La névrose anxieuse est d’origine sexuelle, elle aussi, autant que je puis voir, mais elle ne se rattache pas à des idées tirées de la vie sexuelle : elle n’a pas de mécanisme psychique, à vrai dire. Son étiologie spécifique est l’accumulation de la tension génésique, provoquée par l’abstinence ou l’irritation génésique fruste4 (pour donner une formule générale pour l’effet du coït interrompu5, de l’impuissance relative du mari, des excitations sans satisfaction des fiancés, de l’abstinence forcée, etc.).

C’est dans de telles conditions extrêmement fréquentes, principalement pour la femme dans la société actuelle, que se développe la névrose anxieuse, de laquelle les phobies sont une manifestation psychique.

Je ferai remarquer, comme conclusion, qu’il peut y avoir combinaison de phobie et d’obsession propre, et même que c’est un événement très fréquent. On peut trouver qu’il y avait au commencement de la maladie une phobie développée comme symptôme de la névrose anxieuse. L’idée qui constitue la phobie qui s’y trouve associée à la peur peut être remplacée par une autre idée ou plutôt par le procédé protecteur qui semblait soulager la peur. L’obs. VI6 (folie de la spéculation) présente un bel exemple de cette catégorie, phobie doublée d’une obsession vraie par substitution.

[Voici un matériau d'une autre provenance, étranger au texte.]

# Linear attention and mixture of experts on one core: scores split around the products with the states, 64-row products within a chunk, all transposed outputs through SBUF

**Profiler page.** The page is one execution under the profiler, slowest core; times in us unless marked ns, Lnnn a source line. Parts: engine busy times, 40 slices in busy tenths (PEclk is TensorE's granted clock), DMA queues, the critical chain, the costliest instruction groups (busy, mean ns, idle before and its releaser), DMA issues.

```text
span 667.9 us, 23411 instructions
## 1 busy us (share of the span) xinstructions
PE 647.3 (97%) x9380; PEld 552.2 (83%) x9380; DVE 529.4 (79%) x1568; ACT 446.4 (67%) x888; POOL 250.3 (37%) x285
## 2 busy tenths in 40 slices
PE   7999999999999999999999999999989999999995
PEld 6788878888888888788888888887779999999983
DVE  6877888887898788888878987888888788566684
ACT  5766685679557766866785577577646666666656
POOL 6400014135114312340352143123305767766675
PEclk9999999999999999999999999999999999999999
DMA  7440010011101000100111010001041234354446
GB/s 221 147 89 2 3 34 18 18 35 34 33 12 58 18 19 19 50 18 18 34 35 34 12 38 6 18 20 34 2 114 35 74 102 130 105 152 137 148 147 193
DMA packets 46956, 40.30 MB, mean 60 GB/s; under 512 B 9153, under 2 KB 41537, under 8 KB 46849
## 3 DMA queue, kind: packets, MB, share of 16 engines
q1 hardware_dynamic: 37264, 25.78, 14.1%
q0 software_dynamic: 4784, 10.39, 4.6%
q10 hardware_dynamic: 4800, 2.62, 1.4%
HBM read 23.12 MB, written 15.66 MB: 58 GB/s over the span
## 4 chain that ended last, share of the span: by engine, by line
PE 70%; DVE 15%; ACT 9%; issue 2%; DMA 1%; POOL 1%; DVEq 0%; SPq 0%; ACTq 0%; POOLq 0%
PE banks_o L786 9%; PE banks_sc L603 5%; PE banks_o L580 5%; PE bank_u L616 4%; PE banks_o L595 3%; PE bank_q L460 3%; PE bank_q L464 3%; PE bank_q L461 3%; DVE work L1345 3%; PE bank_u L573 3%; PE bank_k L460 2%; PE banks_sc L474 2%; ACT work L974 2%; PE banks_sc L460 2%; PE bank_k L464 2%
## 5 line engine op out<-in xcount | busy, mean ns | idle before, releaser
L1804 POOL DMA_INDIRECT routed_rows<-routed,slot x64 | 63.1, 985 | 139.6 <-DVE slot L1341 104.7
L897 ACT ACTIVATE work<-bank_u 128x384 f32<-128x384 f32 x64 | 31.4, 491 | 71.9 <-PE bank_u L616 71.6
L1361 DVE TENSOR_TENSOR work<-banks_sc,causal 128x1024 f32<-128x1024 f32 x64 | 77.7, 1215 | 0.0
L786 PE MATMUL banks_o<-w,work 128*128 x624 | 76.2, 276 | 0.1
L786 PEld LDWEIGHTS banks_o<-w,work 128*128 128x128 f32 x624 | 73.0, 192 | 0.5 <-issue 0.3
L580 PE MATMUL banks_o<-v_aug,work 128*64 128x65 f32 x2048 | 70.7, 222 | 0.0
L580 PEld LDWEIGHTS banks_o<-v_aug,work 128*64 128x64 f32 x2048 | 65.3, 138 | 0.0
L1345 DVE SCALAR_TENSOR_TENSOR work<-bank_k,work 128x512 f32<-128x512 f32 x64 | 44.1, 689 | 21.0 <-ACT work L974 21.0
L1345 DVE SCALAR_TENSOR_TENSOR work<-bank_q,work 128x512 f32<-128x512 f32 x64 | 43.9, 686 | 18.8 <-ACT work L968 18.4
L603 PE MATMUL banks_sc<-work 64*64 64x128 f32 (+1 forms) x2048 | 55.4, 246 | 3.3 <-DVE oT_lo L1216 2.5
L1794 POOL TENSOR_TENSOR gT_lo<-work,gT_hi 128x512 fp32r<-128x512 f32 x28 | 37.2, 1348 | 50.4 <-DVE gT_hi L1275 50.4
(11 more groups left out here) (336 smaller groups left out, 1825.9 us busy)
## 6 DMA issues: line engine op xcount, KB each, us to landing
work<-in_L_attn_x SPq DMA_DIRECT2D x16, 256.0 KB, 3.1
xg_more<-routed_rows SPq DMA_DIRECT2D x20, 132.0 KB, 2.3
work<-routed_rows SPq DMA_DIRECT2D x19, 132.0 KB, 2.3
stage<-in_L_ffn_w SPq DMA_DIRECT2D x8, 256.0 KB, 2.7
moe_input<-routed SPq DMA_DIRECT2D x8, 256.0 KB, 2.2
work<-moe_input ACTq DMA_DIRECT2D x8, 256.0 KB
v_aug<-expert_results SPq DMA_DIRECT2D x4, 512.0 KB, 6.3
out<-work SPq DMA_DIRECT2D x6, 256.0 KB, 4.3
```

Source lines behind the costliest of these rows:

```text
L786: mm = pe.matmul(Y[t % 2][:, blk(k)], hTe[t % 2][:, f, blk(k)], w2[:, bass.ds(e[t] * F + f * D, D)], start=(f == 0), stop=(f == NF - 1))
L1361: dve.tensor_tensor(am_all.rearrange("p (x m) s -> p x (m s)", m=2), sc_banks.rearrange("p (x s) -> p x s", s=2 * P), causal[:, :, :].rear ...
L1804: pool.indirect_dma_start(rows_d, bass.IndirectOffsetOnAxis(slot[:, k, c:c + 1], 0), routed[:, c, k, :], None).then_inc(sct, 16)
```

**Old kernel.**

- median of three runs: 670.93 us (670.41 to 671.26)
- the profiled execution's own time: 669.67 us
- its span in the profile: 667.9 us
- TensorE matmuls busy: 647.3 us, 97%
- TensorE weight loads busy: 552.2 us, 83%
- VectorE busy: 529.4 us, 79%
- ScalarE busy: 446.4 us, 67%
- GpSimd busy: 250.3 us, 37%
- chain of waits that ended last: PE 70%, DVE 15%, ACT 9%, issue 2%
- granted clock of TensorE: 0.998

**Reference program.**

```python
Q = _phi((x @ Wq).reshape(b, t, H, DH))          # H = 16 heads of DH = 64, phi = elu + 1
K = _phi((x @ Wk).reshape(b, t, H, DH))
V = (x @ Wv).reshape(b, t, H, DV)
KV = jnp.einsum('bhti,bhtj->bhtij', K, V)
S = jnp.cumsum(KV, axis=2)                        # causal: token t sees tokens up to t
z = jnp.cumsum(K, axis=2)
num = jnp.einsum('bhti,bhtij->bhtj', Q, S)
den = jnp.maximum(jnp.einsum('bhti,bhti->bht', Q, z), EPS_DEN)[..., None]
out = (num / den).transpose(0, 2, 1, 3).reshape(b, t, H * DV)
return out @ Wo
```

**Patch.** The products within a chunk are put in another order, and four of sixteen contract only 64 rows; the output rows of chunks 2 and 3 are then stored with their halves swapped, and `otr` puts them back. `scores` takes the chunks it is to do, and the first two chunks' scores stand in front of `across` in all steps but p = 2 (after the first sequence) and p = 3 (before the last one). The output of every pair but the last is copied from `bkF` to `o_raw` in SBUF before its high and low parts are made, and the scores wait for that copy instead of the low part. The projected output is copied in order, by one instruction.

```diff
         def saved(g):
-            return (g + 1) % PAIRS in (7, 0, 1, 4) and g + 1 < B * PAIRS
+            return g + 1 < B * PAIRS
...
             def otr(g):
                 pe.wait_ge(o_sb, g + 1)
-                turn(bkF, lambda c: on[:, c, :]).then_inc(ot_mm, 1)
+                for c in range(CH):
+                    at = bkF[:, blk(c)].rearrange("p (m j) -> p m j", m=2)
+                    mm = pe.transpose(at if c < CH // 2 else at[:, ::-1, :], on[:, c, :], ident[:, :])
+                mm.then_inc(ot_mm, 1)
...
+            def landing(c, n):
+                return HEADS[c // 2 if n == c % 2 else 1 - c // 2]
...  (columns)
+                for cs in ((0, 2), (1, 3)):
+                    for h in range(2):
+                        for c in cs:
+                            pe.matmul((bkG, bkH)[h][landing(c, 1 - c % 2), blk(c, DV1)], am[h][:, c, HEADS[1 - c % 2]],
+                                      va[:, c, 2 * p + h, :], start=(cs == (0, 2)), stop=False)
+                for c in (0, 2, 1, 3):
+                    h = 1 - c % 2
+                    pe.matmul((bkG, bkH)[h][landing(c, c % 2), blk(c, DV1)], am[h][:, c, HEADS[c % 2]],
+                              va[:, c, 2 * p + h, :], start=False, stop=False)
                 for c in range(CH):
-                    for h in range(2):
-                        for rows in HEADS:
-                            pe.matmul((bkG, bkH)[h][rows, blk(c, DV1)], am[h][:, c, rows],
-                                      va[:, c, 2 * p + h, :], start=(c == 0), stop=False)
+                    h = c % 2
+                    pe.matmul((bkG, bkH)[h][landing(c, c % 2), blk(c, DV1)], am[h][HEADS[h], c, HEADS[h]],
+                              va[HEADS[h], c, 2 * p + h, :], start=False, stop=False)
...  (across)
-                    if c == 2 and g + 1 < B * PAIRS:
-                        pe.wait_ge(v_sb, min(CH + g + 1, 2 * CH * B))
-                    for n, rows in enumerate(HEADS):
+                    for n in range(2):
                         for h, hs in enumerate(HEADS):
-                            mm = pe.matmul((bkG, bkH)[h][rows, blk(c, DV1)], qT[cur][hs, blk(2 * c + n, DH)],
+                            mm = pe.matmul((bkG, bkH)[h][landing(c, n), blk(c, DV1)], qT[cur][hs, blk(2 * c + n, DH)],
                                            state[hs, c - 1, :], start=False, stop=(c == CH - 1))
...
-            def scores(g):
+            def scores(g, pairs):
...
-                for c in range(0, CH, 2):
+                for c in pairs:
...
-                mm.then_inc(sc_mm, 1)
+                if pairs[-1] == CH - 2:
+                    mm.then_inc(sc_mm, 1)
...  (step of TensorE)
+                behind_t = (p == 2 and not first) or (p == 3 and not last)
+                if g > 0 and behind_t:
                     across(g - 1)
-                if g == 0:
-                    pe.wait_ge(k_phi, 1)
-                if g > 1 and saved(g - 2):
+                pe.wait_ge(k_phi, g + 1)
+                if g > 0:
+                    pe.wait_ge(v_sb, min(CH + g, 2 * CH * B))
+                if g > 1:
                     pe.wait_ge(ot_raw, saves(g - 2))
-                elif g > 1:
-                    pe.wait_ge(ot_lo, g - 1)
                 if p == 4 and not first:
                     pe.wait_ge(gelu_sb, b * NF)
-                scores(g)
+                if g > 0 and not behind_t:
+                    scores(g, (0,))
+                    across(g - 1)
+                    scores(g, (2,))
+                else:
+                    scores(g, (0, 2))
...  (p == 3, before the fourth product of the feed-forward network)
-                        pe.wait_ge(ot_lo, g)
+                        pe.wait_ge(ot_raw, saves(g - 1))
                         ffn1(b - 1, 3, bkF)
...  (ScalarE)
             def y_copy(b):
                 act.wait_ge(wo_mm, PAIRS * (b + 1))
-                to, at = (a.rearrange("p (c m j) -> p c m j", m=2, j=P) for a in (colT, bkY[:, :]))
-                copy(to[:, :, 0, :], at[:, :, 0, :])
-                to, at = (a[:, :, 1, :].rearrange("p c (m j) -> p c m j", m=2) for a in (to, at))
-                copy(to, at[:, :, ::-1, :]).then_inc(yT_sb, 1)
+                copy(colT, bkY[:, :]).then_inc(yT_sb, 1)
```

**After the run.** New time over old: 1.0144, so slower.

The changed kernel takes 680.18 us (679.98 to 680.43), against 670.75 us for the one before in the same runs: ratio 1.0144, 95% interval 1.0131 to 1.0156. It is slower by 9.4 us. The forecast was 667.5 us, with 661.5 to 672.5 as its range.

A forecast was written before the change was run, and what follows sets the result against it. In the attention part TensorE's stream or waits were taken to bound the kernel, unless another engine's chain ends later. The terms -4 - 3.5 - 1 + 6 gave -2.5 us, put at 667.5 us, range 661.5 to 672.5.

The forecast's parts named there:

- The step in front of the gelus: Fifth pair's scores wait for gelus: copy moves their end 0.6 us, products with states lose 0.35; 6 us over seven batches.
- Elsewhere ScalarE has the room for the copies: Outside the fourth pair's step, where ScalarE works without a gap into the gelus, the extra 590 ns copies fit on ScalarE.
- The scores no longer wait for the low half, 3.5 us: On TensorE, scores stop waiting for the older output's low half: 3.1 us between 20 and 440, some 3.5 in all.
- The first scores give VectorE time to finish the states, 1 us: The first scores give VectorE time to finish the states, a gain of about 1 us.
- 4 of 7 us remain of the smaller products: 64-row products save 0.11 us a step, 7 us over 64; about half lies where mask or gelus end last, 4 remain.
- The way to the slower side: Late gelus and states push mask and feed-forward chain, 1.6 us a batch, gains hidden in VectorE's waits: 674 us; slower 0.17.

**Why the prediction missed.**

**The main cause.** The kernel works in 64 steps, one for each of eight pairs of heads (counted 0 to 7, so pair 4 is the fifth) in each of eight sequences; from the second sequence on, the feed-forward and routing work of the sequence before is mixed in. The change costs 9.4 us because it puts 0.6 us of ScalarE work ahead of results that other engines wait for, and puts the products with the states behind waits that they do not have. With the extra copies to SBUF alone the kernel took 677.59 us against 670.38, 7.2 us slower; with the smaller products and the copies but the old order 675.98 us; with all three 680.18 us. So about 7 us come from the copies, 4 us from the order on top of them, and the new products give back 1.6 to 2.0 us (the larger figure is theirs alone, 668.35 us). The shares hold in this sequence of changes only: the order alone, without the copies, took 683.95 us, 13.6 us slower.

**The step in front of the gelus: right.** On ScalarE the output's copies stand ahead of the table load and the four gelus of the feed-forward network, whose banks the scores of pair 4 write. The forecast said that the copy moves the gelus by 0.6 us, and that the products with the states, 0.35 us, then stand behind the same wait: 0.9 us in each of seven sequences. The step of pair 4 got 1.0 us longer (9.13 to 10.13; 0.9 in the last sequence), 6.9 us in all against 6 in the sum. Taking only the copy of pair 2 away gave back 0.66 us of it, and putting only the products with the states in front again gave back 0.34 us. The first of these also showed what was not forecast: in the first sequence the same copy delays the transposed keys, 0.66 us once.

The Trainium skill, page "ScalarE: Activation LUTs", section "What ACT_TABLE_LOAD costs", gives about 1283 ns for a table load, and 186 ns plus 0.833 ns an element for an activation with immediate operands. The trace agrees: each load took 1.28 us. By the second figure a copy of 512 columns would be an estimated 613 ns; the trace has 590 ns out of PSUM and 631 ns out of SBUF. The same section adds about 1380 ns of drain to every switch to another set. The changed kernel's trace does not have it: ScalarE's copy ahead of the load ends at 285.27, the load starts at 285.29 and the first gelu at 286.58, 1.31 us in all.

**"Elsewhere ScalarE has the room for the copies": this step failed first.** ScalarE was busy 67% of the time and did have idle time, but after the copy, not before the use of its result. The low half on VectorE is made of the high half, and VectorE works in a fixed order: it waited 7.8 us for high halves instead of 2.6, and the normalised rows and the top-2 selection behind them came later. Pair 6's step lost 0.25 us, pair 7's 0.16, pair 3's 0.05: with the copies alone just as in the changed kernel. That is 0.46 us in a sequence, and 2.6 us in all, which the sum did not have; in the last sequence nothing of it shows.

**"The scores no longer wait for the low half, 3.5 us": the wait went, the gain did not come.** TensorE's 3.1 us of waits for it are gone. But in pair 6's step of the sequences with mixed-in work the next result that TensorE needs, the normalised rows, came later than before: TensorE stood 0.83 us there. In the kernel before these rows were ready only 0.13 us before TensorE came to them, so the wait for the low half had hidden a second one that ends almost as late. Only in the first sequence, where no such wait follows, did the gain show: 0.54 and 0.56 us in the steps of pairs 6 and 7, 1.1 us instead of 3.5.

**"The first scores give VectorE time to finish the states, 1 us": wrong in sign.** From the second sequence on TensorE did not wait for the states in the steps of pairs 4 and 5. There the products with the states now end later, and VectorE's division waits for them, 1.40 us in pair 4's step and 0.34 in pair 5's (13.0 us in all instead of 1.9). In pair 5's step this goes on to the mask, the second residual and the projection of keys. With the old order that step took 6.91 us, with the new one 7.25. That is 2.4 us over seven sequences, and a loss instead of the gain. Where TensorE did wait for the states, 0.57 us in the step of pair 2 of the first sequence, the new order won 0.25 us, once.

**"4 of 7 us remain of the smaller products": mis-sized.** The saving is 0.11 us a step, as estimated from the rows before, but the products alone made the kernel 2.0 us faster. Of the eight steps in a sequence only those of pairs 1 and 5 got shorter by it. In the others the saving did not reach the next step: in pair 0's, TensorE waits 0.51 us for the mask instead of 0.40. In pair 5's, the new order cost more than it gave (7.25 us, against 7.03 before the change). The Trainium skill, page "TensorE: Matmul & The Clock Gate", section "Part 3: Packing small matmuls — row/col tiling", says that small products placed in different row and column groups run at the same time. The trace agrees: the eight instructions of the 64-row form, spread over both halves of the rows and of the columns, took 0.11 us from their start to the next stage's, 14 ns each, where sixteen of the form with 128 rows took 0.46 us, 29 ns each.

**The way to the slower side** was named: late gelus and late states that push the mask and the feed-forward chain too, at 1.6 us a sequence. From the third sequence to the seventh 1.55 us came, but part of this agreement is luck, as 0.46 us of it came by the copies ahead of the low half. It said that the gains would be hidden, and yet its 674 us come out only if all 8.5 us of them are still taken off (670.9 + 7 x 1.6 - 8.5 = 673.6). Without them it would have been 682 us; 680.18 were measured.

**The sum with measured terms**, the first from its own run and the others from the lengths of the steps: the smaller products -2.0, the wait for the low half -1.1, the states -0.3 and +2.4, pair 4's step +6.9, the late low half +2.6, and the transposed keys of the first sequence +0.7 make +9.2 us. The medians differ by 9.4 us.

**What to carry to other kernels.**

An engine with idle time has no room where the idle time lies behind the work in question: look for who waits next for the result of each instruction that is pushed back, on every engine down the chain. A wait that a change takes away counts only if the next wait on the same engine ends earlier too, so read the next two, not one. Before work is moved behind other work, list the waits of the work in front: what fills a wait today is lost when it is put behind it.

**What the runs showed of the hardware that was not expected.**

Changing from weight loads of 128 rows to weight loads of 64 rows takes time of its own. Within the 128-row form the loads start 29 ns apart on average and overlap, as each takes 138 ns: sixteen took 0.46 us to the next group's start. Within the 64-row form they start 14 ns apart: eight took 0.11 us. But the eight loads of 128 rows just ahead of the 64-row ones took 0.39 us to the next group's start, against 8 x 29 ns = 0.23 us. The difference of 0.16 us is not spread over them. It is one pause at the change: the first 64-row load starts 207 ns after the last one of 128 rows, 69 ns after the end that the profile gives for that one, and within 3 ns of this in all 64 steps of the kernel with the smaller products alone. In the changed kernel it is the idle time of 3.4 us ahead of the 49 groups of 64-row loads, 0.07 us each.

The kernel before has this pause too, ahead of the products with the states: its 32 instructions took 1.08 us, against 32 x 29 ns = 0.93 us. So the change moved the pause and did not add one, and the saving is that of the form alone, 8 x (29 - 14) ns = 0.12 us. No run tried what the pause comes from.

* Publié directement en français dans la Rev,. neurologique, III, 2. Le texte adopté est celui des GW, I (1952).

1 Je suis très content de trouver que les auteurs les plus récents sur notre sujet expriment des opinions voisines de la mienne. Voir Gélineau, Des peurs maladives ou phobies, 1894, et Hack Tuxe, On imperative ideas, Brain, 1894.

2 Voir aussi la chanson populaire allemande :

Auf jedes weiße Blatt Papier möcht ich es schreiben :

Dein ist mein Herz und soll es ewig, ewig bleiben.

3 Neurologisches Zentralblatt, 1893, nos 1 et 2.

4 Il est probable qu’il faut lire ici « frustrée ». (N.d.J.L.)

5 Toutes les éditions avant 1952 donnent ici : « réservé » (N.d.J.L.)